When the coronavirus began taking its toll on New York City and overwhelming hospitals, providers around the country looked into how they might help. Faline Taylor, a traveling nurse from DFW (and the wife of D CEO’s Advertising Director Rhett Taylor), made the decision to head to New York as jobs began drying up in North Texas when elective procedures were postponed. What she found shocked her.
She began to work nights in a New York City hospital where COVID-19 had hit hard. Taylor had concerns about contracting the disease, but felt that there was a great need, and knew with the economic slowdown that she should take a job with good pay if she could find one. “When I first got there, I was super worried, wondering if I was going to get it,” she says. “But once you are 10 patients deep, you just let that pass you.”
The devastation wreaked by the disease was tough to deal with, but Taylor found that the care being provided and communication between staff were bigger concerns, describing it as “outrageous and negligent.”

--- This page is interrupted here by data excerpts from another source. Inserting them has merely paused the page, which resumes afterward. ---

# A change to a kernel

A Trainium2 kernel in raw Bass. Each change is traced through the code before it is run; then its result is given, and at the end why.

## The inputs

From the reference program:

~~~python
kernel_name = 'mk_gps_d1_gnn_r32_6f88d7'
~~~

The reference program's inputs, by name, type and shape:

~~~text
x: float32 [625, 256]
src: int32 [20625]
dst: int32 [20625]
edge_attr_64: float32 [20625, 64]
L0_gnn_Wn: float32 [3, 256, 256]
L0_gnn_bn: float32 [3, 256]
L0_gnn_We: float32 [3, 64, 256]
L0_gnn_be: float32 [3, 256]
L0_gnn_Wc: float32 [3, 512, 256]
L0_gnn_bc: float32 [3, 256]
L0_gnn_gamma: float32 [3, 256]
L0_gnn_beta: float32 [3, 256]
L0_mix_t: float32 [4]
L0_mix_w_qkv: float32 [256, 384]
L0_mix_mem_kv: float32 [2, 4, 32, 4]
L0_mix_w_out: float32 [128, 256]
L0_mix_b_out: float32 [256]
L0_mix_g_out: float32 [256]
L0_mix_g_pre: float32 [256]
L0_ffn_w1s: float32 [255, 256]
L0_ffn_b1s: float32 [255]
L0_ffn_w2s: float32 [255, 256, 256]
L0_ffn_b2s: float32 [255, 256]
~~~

The hospital was caring for many elderly patients, and Taylor felt like the prevalence of COVID-19 made every patient a coronavirus patient, even if they had more pressing issues. She says about 75 percent of the hospital was only treating the virus, and when she first arrived in April, around eight of her 10 patients had it, and many of the usual nurses were themselves infected. She has seen patients with burns, heart failure, and other illnesses be treated for COVID-19, often at the neglect of what could be a more pressing medical issue.” Not everyone presents the symptoms the same, but they are ignoring the other things that are contributing to their demise,” she says.
A big factor, Taylor says, is the lack of family who is there to advocate for treatment and who know the patient well. It can be difficult to figure out a baseline if there is someone there who can speak to what they are normally like. With family members, Taylor says, “the patient always felt like they had an advocate they could reach out to.”
Taylor also found fault with the level of communication between the staff at the hospital. The facility isn’t one that normally has traveling nurses, which might contribute to the unwelcome feeling she experienced upon arrival. “From the moment we stepped on the floor, they didn’t want us there,” she says.
It impacted her ability to best care for her patients. She felt like her suggestions were brushed off by the physicians, which was different than her usual experience as a traveling nurse. “Usually even if they don’t know you, if they can tell you know what you are talking about, they listen to you,” she says.
Taylor says that vital signs were not checked often enough, and it was a strange experience for her not to know what was going on with her patients. She said requests for labs, x-rays, and other needs often went unfilled. “I don’t know if they were overwhelmed, but the hardest part was seeing how much they didn’t care.”
She said it was difficult for the facility to keep up with the amount of waste created by all the PPE, with providers undressing in the hall after working in COVID-19 rooms.
The experience wasn’t without bright spots. Taylor felt that the medical techs who spent the most time with the patients cared deeply for their charges, even as she had to wrap up many patients in body bags throughout her time in New York. At the peak, she was having to do a cardiac arrest code six to 10 times a night, and losing two to three patients each shift to COVID-19.
Toward the end of her time in New York, many of the local nurses who had been out sick returned to work as the number of new patients also abated. When she reflects on her experience, she is glad she went to help the patients and their families but was troubled by the attitudes of many of the people with whom she worked. “I probably learned what I don’t want to do or go into as a nurse,” she says.
Taylor is now home and has tested negative for COVID-19 antibodies.